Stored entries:
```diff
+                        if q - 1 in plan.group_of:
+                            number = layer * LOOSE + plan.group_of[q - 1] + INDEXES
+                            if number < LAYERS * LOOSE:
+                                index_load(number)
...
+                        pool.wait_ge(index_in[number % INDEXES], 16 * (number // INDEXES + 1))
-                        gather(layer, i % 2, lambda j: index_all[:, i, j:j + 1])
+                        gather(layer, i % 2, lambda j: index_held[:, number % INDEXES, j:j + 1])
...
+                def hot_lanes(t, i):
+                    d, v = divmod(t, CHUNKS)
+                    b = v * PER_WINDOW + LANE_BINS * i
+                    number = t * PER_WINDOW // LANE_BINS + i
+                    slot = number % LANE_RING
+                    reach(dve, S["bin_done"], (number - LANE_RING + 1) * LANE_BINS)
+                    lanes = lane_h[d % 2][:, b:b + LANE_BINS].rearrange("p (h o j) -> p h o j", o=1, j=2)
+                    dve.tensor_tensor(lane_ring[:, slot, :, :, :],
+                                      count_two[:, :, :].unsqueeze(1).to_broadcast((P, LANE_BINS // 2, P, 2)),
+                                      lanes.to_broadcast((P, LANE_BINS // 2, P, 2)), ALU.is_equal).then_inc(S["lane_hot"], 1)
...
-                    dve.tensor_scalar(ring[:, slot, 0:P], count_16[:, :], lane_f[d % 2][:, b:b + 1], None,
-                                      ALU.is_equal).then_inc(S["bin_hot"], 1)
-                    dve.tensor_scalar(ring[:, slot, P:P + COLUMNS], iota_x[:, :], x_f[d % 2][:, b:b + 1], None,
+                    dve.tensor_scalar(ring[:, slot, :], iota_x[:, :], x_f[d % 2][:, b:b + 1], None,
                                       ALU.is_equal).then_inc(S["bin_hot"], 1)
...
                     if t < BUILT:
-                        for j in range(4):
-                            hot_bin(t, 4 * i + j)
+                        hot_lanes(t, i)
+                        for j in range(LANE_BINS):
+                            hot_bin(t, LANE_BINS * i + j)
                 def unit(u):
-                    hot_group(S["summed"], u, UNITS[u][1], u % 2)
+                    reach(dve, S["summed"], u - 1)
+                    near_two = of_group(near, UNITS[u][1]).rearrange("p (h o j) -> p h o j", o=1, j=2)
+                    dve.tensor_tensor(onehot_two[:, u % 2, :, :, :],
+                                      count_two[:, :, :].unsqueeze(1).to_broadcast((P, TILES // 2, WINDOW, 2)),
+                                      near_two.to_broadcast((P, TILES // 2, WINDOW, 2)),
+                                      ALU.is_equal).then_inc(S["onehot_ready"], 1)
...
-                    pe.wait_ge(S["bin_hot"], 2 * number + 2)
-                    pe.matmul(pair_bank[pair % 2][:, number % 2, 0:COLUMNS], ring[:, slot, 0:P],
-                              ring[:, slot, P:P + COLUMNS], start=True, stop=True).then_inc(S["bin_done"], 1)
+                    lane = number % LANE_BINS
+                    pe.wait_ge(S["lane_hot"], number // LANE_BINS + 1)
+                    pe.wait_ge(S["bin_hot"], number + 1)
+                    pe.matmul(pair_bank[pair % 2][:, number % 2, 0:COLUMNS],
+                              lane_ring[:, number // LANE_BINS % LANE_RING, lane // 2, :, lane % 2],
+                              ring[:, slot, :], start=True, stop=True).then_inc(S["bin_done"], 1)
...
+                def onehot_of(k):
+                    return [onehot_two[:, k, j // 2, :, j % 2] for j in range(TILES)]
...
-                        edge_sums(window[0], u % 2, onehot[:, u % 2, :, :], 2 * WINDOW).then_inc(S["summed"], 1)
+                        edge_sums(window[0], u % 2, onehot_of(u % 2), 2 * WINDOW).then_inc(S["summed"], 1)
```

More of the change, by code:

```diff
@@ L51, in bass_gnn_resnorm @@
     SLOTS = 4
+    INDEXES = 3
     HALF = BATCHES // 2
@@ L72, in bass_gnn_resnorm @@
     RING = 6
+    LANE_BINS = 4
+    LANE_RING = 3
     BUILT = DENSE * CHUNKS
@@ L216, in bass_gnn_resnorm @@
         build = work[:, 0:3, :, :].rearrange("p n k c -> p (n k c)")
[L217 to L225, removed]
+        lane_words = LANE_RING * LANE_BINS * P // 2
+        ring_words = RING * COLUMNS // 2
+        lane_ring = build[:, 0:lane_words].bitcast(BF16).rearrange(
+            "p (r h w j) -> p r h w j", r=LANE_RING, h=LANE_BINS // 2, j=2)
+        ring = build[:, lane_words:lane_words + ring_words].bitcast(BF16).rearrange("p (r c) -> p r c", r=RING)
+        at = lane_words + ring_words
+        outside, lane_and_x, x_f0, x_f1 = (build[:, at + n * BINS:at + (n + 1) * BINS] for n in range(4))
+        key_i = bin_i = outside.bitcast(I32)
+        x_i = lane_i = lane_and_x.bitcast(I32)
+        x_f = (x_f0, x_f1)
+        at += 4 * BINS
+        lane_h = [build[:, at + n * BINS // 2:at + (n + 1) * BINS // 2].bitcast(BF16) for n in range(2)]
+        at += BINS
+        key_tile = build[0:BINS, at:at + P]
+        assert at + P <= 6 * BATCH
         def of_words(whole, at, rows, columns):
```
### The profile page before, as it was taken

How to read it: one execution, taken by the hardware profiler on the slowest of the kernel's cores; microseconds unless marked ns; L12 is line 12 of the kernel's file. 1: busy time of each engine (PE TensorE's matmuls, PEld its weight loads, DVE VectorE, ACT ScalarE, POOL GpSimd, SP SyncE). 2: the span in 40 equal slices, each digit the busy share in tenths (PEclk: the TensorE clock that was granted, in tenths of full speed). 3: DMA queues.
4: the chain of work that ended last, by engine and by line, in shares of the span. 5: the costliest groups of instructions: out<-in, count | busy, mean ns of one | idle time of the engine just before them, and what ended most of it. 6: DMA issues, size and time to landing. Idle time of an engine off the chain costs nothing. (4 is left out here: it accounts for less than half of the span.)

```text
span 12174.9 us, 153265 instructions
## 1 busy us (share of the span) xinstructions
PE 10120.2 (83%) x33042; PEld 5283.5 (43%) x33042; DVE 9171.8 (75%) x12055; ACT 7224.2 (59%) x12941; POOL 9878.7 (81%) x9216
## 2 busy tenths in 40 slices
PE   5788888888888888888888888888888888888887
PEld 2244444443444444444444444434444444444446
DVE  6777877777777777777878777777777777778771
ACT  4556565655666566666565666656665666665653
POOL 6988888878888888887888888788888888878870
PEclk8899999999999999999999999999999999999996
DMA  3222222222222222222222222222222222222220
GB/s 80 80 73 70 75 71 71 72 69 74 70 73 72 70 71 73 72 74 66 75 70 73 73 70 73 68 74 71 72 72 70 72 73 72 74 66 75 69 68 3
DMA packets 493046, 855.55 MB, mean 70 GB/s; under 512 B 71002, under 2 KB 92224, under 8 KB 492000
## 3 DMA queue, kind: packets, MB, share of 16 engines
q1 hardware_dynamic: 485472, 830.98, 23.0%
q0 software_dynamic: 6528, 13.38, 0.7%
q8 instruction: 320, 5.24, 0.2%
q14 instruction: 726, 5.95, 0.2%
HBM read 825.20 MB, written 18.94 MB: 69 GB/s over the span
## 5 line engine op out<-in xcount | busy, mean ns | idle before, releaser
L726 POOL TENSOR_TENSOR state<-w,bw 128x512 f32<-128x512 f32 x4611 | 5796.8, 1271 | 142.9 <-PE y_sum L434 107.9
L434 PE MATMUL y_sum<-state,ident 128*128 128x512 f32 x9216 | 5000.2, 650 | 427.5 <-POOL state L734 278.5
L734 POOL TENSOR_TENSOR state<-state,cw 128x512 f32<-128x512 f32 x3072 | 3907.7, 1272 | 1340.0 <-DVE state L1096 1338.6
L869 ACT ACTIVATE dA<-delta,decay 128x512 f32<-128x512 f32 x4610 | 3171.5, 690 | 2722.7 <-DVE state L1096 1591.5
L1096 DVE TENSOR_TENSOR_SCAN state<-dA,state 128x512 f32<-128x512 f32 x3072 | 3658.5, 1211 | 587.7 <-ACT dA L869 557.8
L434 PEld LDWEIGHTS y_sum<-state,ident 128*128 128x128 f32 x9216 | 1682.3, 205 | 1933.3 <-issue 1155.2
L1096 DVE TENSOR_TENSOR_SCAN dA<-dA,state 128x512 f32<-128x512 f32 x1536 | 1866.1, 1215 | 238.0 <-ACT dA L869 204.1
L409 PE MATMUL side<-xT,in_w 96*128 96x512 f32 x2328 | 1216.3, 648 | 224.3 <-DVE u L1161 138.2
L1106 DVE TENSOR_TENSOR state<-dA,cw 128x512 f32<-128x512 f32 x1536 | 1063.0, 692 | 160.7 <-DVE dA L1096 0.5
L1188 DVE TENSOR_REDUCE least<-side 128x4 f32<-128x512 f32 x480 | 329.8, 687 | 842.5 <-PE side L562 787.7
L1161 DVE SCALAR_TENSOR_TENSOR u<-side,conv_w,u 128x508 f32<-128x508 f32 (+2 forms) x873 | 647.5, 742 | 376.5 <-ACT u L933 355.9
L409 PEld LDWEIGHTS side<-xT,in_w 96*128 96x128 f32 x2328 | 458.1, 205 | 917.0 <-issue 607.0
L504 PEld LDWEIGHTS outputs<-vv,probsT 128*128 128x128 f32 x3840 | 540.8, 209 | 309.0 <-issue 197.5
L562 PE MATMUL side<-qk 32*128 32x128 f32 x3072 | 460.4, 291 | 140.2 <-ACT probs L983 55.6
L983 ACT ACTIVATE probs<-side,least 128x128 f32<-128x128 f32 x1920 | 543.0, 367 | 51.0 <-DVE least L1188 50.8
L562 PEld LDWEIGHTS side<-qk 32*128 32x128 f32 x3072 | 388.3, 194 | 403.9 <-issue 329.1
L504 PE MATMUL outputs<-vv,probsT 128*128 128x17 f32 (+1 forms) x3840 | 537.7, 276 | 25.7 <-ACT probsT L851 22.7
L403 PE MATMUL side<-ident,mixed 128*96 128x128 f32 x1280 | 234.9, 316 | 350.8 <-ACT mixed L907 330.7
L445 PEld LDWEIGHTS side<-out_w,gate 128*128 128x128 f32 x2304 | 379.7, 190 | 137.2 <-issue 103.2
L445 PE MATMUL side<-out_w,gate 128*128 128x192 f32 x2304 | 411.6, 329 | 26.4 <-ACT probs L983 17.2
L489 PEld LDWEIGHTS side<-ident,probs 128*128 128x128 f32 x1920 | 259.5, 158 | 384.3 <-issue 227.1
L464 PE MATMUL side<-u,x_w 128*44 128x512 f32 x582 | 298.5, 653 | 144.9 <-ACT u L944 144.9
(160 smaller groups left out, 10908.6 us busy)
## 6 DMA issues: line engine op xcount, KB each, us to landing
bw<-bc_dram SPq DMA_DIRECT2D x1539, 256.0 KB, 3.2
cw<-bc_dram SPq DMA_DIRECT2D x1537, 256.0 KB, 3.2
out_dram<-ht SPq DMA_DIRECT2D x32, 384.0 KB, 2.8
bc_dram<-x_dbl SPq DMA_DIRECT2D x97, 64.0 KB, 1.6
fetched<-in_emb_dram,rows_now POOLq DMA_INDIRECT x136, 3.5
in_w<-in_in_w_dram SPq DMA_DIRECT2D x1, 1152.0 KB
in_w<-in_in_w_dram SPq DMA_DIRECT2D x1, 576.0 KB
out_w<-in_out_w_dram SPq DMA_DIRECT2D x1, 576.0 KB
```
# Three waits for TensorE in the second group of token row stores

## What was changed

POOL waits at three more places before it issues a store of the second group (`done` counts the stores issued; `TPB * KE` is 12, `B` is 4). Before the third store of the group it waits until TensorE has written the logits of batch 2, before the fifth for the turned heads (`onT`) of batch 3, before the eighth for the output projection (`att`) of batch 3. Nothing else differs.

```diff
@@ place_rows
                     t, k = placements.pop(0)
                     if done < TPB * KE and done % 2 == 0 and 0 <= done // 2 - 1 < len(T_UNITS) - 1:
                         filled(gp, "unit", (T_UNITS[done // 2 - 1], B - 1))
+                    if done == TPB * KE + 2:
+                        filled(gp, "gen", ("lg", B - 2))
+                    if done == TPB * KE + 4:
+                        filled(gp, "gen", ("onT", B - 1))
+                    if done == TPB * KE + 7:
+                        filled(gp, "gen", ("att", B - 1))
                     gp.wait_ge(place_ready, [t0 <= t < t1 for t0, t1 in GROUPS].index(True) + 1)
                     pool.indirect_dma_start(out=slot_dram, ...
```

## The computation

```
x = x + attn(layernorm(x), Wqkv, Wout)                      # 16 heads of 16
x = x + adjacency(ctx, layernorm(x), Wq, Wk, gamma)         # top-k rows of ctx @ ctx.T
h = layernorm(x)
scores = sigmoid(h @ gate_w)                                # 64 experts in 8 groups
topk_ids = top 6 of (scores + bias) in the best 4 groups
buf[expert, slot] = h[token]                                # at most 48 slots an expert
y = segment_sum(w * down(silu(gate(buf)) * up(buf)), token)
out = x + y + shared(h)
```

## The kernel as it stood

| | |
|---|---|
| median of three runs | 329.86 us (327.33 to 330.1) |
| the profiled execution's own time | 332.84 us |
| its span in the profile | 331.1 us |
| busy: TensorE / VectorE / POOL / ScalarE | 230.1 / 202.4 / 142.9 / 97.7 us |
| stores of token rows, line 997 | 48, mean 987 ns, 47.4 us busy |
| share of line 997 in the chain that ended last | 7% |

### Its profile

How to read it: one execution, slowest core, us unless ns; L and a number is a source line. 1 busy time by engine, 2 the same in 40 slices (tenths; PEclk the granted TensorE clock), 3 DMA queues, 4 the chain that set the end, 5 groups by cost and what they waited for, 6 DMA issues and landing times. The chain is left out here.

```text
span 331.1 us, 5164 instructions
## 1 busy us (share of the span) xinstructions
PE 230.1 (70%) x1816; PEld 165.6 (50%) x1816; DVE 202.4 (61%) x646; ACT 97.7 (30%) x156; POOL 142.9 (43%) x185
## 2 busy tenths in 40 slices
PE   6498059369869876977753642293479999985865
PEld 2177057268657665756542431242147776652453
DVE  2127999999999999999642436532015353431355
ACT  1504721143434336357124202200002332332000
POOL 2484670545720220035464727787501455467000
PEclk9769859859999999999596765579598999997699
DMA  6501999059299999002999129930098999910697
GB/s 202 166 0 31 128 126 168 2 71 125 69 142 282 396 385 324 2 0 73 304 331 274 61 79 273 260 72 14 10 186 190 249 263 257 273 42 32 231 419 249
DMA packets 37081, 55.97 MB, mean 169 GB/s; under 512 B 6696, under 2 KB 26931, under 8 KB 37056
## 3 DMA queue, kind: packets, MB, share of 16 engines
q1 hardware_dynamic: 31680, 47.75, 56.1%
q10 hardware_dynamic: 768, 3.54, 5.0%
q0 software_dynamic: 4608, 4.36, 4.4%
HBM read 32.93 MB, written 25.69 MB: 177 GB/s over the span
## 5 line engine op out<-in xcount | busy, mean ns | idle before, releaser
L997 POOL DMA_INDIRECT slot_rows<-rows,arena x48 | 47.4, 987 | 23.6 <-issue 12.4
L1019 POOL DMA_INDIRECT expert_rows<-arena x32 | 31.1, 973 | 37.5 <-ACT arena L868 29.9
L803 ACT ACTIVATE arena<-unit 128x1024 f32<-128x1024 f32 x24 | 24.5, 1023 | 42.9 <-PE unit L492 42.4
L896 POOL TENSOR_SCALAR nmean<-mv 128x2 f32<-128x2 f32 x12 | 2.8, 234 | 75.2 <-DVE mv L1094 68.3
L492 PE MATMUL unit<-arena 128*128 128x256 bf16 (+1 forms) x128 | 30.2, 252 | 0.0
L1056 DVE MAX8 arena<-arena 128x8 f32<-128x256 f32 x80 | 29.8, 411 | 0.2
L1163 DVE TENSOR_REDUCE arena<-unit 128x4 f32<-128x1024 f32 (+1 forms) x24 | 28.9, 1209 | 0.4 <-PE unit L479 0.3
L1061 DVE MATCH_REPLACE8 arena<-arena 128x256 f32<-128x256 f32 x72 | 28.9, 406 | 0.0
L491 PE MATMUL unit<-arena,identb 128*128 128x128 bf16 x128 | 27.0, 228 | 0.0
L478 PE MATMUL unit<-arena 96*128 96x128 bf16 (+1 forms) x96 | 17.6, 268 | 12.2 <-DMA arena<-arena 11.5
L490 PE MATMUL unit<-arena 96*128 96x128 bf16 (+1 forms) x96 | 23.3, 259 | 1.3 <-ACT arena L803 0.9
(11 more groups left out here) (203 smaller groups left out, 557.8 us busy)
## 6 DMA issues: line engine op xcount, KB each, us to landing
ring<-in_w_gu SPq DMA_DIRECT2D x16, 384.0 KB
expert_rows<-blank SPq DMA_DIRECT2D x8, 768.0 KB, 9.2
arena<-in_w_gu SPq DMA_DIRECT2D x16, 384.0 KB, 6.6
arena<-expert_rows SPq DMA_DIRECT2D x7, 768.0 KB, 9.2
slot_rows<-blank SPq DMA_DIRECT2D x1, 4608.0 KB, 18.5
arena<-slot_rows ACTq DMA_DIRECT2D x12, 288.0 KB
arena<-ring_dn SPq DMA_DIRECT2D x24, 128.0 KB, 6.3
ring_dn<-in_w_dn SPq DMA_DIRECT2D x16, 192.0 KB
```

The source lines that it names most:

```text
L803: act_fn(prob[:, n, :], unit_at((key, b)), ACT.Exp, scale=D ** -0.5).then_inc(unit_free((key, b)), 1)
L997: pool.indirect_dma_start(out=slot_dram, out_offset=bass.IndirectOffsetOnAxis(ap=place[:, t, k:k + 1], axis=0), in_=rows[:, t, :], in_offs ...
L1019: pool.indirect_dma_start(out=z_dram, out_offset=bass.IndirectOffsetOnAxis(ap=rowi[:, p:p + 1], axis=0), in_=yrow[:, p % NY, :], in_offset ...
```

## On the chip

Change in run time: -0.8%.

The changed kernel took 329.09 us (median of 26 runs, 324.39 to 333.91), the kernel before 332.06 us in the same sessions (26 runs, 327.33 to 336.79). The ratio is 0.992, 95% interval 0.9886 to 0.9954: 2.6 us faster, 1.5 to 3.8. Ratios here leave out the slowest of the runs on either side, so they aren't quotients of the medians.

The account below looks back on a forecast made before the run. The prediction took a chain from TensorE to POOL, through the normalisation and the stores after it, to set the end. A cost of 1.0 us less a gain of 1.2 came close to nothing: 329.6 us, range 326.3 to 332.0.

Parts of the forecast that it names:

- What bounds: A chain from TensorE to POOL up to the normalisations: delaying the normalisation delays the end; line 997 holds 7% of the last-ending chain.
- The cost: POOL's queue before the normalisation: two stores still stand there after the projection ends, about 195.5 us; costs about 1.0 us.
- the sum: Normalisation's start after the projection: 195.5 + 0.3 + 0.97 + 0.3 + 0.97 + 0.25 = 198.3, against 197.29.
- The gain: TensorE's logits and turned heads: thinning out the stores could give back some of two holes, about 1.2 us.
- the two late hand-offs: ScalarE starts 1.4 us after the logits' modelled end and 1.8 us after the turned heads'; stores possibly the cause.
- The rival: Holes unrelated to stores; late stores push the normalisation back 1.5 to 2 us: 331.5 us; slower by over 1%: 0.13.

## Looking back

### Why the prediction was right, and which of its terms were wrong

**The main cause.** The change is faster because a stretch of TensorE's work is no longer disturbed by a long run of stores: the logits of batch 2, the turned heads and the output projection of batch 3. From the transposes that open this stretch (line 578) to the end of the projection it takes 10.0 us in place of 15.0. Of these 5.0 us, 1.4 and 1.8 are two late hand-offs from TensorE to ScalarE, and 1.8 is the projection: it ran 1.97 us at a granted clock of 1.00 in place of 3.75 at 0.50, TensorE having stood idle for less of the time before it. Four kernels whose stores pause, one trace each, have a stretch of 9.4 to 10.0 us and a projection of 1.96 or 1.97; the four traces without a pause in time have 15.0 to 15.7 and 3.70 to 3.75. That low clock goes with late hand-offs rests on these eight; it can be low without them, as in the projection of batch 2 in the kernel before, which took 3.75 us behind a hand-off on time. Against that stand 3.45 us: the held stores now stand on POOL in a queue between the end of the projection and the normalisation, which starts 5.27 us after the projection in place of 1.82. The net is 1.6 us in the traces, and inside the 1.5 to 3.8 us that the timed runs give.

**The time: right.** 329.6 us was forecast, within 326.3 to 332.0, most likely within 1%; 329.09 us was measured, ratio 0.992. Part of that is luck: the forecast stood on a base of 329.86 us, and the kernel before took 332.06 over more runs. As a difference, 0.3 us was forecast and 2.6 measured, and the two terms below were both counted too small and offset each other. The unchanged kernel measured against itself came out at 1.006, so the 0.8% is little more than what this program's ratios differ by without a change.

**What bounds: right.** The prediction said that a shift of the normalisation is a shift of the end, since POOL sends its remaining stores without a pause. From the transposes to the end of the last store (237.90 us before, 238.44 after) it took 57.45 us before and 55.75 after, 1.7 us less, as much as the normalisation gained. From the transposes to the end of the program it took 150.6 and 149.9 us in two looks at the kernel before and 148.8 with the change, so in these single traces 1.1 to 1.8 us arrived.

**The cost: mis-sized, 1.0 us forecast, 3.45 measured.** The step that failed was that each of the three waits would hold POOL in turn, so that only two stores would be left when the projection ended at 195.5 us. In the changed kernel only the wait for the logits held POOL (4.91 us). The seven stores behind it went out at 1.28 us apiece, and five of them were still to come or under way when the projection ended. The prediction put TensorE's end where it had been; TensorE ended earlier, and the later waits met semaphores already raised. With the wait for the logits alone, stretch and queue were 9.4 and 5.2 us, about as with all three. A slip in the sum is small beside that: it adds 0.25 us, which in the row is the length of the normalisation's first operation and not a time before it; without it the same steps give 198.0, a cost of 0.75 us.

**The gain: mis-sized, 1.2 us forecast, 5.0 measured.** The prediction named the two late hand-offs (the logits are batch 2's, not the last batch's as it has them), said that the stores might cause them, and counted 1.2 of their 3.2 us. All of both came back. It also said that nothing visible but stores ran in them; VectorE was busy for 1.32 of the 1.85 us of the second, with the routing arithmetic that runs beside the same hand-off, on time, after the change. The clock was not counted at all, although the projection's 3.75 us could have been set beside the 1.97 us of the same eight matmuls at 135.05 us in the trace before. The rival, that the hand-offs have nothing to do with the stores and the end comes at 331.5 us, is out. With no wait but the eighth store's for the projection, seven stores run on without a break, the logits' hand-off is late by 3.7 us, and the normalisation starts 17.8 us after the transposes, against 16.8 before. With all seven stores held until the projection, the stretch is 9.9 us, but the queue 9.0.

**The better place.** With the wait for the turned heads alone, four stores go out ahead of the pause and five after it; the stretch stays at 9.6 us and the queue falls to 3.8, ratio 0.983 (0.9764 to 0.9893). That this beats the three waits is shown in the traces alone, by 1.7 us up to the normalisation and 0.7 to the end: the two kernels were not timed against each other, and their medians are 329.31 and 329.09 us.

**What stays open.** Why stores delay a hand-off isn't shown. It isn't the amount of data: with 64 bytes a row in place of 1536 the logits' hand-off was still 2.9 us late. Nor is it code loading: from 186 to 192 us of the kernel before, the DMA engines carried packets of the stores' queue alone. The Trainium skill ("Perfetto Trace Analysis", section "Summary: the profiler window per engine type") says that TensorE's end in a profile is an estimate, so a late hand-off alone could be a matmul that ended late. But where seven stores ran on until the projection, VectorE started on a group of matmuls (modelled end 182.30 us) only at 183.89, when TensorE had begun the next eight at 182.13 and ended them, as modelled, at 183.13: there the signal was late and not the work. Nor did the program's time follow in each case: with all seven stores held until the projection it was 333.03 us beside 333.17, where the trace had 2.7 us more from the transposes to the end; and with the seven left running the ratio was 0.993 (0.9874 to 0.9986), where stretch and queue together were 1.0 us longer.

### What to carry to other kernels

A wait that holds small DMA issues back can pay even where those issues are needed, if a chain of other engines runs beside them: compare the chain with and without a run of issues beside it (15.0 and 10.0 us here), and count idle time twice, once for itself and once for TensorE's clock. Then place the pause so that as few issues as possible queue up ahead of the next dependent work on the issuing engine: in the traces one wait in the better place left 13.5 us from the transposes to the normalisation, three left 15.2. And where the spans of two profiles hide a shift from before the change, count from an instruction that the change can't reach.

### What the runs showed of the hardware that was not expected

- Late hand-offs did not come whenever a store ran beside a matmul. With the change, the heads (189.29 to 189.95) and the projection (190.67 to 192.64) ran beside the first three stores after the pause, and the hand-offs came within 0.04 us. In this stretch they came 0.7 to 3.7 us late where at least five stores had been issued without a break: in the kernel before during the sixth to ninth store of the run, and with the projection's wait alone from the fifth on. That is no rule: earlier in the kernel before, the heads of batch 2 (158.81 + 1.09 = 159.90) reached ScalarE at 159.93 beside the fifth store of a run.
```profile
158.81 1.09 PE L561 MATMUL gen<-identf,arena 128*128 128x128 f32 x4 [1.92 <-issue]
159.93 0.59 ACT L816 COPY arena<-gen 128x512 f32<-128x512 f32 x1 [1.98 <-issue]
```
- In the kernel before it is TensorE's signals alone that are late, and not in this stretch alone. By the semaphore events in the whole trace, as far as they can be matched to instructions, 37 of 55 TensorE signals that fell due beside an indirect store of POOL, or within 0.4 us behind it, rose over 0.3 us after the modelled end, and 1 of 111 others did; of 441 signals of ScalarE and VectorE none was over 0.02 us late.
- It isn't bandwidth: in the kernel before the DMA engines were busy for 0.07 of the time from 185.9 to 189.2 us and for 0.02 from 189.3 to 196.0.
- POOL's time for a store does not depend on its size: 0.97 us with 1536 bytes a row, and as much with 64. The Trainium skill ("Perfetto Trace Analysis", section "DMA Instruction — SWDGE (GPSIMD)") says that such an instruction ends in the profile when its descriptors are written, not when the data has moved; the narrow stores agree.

* Exercise description
Looking at the data above, show all lines where the word "taken" occurs.

* Task output
### The profile page before, as it was taken
How to read it: one execution, taken by the hardware profiler on the slowest of the kernel's cores; microseconds unless marked ns; L12 is line 12 of the kernel's file. 1: busy time of each engine (PE TensorE's matmuls, PEld its weight loads, DVE VectorE, ACT ScalarE, POOL GpSimd, SP SyncE). 2: the span in 40 equal slices, each digit the busy share in tenths (PEclk: the TensorE clock that was granted, in tenths of full speed). 3: DMA queues.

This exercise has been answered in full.